Morristown commentary: The Second Amendment and treason

Editor’s note: The opinions represented here are those of the author and do not necessarily reflect those of MorristownGreen.com. And…

By Paul Bangiola

If you want an eye-opening peek into the dark world of a small but scary percentage of the population, try writing a column in favor of requiring universal background checks prior to all gun sales.

I did (“Shooting Holes in the Second Amendment”),  and the comments were both frightening and pathetic.

Community members gathered on the Morristown Green on Valentine’s Day for a rally in memory of the children and teachers killed at Sandy Hook Elementary School in Newtown, CT, and to urge stricter gun controls.
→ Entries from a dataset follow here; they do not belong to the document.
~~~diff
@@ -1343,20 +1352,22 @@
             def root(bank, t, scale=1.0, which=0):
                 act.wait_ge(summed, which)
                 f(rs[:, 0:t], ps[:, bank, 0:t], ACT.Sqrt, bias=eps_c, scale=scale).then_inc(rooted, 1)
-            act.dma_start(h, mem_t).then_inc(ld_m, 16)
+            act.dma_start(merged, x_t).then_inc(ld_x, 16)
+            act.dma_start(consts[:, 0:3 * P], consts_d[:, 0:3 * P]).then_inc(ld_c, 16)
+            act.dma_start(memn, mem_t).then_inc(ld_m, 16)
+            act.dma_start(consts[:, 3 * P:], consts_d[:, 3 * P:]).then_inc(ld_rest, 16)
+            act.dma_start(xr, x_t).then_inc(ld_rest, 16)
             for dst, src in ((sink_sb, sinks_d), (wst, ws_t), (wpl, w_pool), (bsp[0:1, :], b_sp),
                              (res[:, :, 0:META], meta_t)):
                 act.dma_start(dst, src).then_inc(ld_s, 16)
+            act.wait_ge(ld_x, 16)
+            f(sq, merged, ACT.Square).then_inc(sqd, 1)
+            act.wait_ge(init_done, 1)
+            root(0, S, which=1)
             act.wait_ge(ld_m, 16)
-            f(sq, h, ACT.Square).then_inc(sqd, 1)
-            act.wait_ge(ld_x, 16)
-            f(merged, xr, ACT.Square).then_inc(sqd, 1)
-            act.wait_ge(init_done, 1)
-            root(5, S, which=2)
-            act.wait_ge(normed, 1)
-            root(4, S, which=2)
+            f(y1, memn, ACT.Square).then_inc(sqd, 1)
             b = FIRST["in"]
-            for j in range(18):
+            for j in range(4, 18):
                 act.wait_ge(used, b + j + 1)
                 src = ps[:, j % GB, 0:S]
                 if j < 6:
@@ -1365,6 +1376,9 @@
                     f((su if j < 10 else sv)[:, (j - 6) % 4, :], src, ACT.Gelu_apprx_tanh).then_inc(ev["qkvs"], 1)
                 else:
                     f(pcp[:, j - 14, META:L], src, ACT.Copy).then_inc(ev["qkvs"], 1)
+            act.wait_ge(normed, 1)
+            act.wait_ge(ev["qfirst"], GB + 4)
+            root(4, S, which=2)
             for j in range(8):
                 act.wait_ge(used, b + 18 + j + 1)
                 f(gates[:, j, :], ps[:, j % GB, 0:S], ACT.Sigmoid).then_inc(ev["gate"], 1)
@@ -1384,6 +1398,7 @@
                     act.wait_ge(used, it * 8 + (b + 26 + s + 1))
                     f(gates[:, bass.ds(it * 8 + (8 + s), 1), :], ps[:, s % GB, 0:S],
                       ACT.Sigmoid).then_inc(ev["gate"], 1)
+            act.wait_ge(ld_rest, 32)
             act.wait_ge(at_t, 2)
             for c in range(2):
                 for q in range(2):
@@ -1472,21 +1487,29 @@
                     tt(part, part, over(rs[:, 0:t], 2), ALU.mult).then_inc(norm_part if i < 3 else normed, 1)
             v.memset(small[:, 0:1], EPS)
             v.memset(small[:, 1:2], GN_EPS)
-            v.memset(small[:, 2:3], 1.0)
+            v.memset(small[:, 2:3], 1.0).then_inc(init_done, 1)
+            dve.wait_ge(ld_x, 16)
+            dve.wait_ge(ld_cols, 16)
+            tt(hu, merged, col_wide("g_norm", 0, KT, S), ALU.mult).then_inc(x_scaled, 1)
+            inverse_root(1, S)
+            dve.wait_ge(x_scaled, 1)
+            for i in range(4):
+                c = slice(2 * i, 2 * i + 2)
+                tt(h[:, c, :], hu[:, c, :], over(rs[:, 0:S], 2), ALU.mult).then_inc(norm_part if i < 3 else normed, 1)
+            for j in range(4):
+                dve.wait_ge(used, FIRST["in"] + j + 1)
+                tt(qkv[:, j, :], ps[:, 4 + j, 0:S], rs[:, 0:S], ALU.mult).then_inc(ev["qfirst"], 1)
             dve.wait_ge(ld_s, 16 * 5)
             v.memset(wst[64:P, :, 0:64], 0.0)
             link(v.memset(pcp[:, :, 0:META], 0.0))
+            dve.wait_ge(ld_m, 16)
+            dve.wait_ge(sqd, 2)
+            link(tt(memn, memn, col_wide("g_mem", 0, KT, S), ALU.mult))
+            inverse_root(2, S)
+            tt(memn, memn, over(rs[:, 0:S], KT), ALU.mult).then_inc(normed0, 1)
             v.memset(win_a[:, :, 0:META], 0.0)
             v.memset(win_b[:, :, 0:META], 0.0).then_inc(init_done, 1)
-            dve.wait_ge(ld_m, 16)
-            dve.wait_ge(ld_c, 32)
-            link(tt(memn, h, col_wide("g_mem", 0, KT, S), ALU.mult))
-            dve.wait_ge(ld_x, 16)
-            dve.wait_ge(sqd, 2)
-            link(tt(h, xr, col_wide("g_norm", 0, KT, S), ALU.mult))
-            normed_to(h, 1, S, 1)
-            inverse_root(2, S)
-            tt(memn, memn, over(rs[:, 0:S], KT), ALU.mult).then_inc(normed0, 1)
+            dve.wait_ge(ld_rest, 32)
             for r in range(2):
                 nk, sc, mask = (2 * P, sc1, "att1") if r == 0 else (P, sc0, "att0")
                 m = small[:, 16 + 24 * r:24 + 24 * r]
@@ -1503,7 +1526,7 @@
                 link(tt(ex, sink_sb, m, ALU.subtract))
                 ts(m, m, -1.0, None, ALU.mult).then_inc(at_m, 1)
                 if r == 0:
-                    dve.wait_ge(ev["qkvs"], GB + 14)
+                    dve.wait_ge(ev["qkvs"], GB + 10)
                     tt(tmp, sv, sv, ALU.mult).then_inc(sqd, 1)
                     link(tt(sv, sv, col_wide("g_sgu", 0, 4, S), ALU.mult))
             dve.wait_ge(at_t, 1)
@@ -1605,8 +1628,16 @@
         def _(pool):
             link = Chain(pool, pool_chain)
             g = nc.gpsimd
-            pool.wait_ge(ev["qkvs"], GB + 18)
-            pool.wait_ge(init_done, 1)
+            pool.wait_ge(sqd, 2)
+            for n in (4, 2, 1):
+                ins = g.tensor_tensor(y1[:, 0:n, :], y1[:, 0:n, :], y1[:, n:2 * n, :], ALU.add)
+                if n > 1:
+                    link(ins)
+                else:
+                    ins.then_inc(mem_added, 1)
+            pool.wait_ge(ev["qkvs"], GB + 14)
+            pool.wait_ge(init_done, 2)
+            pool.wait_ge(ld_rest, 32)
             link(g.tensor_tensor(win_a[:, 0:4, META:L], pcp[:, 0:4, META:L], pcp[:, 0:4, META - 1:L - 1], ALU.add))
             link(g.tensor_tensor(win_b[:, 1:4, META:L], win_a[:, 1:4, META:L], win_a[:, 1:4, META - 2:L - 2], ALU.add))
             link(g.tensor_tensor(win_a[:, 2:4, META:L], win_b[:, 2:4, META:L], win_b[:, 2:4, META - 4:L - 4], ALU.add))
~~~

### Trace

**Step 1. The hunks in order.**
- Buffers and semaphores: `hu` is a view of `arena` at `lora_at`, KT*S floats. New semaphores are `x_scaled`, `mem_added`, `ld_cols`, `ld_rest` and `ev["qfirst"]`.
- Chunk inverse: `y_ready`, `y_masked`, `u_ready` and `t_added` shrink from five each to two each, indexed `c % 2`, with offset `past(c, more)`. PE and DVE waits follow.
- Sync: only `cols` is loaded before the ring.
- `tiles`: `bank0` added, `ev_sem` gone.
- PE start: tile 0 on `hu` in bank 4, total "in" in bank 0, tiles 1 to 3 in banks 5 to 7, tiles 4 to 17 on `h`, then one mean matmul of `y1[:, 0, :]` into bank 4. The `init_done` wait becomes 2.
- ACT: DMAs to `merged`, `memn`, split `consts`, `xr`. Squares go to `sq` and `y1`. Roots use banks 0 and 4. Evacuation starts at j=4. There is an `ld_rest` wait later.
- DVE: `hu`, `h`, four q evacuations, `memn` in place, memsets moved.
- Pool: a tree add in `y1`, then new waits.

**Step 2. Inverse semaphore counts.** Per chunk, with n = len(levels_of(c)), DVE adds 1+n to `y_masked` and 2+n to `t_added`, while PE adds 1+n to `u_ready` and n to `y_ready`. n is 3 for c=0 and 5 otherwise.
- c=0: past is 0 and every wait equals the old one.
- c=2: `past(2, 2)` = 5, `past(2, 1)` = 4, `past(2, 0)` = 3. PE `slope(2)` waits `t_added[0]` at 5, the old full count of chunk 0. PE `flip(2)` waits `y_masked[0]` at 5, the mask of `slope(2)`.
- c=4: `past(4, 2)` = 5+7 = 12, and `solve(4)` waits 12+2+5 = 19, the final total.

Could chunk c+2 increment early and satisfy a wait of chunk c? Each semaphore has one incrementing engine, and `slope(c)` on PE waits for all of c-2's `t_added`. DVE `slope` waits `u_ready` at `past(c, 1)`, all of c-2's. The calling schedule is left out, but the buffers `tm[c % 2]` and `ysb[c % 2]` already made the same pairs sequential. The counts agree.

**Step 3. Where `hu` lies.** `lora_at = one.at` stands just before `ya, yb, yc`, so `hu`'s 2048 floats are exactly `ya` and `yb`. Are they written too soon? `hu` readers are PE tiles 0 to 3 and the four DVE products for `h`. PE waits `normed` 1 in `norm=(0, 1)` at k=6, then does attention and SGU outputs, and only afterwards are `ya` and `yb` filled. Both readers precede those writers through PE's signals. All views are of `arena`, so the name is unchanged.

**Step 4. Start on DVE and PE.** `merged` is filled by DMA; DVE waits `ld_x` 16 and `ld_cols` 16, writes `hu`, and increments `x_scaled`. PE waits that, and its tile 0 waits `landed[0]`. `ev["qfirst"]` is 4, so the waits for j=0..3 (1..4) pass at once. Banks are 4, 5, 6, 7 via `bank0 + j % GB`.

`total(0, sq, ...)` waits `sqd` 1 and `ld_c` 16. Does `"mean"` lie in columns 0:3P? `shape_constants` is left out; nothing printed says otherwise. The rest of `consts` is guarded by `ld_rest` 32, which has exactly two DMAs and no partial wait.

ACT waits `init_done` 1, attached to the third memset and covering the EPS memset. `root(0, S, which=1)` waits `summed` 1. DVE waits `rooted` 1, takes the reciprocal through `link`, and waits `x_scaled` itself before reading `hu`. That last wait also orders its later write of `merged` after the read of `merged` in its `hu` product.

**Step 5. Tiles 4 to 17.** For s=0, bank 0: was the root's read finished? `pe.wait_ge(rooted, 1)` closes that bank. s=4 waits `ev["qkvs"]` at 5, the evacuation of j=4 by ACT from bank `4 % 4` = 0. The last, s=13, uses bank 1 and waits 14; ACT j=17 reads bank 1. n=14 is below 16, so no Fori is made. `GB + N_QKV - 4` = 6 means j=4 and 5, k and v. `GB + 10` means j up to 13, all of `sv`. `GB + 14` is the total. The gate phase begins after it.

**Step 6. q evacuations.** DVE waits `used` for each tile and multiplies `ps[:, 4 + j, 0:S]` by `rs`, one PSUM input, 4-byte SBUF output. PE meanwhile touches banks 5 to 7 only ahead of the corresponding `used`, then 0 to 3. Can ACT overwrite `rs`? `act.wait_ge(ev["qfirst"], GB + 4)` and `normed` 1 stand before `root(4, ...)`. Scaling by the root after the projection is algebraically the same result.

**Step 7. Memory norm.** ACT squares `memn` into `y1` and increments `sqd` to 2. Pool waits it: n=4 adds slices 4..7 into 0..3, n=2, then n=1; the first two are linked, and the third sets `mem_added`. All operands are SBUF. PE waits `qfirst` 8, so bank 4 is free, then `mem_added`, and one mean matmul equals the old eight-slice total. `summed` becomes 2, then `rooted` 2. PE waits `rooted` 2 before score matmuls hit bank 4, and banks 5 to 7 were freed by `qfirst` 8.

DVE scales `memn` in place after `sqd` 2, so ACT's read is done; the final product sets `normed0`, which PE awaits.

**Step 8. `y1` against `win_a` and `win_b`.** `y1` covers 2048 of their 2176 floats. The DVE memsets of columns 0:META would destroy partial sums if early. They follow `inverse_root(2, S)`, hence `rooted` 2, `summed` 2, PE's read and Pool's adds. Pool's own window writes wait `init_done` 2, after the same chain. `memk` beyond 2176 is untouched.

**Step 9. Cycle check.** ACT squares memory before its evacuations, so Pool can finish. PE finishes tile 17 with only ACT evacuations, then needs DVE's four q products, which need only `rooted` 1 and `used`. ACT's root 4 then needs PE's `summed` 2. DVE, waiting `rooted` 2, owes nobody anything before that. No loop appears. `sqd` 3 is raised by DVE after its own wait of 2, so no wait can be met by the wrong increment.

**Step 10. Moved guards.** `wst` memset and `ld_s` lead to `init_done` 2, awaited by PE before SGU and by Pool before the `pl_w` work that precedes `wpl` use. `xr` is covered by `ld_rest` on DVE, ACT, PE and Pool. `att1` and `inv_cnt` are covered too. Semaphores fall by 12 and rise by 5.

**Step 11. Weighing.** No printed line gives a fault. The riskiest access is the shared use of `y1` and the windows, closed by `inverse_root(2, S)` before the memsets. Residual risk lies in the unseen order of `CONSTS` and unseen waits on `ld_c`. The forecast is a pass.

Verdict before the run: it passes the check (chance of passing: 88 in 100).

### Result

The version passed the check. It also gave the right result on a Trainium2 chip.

Sharon Sheridan photo

I thought I had found a standard everyone could accept when I  relied upon the opinion of that famous liberal, Justice Antonin Scalia, who wrote the opinion in District of Columbia v. Heller, 554 U.S. 570 (2008), which was decided by a 6-3 majority.

The Heller case upheld the Second Amendment right to possess a handgun, rifle or shotgun for self- protection and overturned the District’s outright ban on handguns.

So to all you NRA drones out there under the spell of words like “confiscation,” regarding handguns and other guns used for self-defense, hunting  and target shooting, at least,  it is now settled law. Confiscation of these weapons is unconstitutional. We are a nation of laws, and the highest authority has spoken.

But the Second Amendment does have limits. Automatic weapons have been illegal since the 1930s. Silencers are also illegal. Some regulations of guns are constitutionally permissible.

As Justice Scalia  wrote:

Like most rights, the Second Amendment right is not unlimited. It is not a right to keep and carry any weapon whatsoever in any manner whatsoever and for whatever purpose: For example, concealed weapons prohibitions have been upheld under the Amendment or state analogues. The Court’s opinion should not be taken to cast doubt on longstanding prohibitions on the possession of firearms by felons and the mentally ill, or laws forbidding the carrying of firearms in sensitive places such as schools and government buildings, or laws imposing conditions and qualifications on the commercial sale of arms…the sorts of weapons protected are those ‘in common use at the time’ finds support in the historical tradition of prohibiting the carrying of dangerous and unusual weapons. Pp. 54–56.

But make no mistake, the true extremists are out there, and they live in an echo chamber, armed not just with real guns, to which they often allude in argument, but with cut-and-pasted quotes they share, as if in call and response, across the internet to and from the paranoid, alienated, and perhaps, the disassociated.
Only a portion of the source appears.